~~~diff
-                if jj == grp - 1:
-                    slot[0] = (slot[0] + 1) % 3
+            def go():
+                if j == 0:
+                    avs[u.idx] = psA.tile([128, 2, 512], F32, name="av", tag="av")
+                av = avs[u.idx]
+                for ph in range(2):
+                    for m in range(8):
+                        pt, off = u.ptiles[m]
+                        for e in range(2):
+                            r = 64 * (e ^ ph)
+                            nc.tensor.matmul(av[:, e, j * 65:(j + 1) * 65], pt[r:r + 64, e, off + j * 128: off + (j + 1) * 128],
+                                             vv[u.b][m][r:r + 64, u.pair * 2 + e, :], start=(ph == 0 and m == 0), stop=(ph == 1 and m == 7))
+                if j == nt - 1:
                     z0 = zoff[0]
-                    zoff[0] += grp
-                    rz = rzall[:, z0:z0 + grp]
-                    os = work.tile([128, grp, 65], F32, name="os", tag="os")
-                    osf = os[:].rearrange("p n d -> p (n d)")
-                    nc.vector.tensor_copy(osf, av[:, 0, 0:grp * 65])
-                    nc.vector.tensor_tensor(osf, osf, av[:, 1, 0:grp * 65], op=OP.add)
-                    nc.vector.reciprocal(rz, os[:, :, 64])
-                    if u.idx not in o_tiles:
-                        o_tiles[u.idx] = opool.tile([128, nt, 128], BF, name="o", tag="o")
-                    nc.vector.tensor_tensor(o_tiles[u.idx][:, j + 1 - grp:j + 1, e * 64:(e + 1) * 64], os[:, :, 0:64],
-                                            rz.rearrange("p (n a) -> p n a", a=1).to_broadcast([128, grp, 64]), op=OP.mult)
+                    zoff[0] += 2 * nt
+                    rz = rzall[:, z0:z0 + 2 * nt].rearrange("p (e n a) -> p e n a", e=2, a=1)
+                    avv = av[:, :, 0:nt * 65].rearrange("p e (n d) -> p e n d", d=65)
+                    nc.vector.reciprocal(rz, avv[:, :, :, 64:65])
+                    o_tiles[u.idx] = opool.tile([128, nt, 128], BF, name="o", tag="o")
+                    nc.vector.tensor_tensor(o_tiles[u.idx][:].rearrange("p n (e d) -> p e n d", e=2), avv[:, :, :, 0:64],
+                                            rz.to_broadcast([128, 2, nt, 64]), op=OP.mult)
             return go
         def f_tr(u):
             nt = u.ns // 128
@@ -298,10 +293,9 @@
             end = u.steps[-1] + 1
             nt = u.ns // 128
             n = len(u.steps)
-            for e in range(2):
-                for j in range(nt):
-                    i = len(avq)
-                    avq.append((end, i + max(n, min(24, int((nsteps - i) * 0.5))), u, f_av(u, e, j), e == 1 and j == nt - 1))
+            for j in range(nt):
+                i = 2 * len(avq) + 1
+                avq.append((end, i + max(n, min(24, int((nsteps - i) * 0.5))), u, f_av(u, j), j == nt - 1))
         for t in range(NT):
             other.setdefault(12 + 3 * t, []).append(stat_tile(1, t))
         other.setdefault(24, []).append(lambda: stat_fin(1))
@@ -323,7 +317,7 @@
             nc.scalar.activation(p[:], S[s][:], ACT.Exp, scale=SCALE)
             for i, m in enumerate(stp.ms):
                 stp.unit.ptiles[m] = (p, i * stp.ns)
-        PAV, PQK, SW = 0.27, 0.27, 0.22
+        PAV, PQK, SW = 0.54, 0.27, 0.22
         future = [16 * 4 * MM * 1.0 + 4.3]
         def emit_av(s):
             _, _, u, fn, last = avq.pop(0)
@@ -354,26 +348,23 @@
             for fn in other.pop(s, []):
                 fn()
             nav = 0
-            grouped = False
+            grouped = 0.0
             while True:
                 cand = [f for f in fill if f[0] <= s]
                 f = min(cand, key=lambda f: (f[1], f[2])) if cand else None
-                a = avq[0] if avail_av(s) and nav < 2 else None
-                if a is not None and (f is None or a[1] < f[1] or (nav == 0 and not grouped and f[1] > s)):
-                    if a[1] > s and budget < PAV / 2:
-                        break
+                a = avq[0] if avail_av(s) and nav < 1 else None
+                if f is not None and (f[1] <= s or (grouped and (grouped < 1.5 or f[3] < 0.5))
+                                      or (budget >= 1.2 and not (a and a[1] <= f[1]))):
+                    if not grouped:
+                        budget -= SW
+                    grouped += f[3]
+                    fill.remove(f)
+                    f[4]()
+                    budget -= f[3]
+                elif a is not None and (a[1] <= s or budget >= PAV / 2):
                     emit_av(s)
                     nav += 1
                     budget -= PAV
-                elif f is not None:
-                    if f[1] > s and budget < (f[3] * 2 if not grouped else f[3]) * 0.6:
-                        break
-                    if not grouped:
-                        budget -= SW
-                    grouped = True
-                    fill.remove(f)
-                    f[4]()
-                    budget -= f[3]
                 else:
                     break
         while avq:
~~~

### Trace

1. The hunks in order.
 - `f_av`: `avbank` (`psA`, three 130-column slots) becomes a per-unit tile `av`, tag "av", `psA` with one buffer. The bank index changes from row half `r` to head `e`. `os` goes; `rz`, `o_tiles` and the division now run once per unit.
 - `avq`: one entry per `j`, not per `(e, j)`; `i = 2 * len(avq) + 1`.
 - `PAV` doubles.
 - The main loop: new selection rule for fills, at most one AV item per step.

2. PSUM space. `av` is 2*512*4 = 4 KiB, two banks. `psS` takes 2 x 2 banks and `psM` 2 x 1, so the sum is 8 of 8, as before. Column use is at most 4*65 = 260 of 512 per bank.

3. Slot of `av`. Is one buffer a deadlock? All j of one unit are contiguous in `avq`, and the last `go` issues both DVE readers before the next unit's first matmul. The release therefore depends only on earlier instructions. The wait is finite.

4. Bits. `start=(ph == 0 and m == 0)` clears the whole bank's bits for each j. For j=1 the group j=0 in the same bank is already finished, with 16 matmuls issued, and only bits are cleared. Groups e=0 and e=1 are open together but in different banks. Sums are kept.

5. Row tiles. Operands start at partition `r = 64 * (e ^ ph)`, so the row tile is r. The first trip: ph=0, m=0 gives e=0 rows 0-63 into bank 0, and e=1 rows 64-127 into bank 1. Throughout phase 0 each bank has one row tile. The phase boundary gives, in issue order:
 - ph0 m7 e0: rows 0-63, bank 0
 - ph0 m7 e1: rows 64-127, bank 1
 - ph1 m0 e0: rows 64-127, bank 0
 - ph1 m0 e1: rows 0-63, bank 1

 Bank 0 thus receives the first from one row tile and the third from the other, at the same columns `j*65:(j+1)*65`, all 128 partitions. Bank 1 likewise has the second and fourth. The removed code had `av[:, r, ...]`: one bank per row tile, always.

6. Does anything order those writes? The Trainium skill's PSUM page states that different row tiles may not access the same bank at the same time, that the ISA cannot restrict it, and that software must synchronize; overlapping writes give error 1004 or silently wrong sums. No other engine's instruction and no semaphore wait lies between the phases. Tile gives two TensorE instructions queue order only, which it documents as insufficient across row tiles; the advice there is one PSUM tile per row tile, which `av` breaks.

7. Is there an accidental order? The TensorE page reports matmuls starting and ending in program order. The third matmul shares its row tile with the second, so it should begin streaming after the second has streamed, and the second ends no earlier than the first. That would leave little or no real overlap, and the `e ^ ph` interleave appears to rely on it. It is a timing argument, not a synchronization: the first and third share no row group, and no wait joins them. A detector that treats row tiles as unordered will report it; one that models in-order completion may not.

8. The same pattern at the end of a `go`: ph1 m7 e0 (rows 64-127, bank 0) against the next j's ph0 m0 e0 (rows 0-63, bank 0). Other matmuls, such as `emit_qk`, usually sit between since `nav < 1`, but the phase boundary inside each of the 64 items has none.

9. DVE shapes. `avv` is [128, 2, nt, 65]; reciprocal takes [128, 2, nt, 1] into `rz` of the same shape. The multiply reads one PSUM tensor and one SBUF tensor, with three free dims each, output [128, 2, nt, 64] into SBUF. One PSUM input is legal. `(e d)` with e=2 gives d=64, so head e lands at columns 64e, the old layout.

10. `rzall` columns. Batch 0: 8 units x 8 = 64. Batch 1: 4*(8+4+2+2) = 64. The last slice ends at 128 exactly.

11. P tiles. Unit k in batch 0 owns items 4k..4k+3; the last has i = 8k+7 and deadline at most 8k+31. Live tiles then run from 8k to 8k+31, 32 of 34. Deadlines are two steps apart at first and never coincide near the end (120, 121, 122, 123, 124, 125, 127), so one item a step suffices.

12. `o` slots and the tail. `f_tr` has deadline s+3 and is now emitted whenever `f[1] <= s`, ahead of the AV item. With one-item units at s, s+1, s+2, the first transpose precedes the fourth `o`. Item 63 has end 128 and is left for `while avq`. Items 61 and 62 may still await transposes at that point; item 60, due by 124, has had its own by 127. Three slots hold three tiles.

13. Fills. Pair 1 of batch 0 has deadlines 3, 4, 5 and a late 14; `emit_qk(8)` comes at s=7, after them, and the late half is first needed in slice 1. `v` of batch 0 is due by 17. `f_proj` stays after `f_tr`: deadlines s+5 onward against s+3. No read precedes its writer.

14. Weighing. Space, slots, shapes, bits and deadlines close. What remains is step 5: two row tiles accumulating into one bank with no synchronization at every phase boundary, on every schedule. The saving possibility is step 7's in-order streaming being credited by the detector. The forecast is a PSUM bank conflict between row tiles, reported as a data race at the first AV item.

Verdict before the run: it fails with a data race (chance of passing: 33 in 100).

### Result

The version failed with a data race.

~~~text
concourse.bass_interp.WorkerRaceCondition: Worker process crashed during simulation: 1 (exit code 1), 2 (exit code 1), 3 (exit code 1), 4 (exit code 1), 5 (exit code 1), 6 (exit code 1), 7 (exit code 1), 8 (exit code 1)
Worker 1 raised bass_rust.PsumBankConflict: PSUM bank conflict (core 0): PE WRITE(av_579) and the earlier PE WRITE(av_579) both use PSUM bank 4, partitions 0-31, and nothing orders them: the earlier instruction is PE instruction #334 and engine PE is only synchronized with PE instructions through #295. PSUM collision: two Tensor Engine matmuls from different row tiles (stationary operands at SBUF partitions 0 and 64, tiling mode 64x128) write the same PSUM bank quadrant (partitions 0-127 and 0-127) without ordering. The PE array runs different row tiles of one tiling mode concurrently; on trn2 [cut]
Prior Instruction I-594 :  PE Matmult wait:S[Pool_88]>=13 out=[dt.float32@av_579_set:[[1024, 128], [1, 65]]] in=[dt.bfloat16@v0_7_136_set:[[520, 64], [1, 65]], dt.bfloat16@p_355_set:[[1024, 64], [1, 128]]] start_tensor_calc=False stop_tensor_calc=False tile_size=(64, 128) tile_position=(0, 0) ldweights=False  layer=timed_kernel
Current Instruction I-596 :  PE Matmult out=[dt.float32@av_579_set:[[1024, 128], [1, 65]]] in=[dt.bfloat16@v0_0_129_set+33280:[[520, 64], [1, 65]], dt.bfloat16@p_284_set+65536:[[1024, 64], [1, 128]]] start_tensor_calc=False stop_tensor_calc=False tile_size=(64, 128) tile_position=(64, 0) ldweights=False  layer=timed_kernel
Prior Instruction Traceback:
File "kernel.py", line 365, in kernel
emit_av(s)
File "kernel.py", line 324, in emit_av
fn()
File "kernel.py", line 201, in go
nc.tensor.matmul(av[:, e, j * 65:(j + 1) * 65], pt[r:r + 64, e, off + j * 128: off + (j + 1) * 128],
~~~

****************************************

**Exercise prompt:**
Reproduce exactly the entries above, limited to the lines from the one with "Bank 0 thus" through the one with "6. Does anything", both included.

**Solution:**
 Bank 0 thus receives the first from one row tile and the third from the other, at the same columns `j*65:(j+1)*65`, all 128 partitions. Bank 1 likewise has the second and fourth. The removed code had `av[:, r, ...]`: one bank per row tile, always.

6. Does anything order those writes? The Trainium skill's PSUM page states that different row tiles may not access the same bank at the same time, that the ISA cannot restrict it, and that software must synchronize; overlapping writes give error 1004 or silently wrong sums. No other engine's instruction and no semaphore wait lies between the phases. Tile gives two TensorE instructions queue order only, which it documents as insufficient across row tiles; the advice there is one PSUM tile per row tile, which `av` breaks.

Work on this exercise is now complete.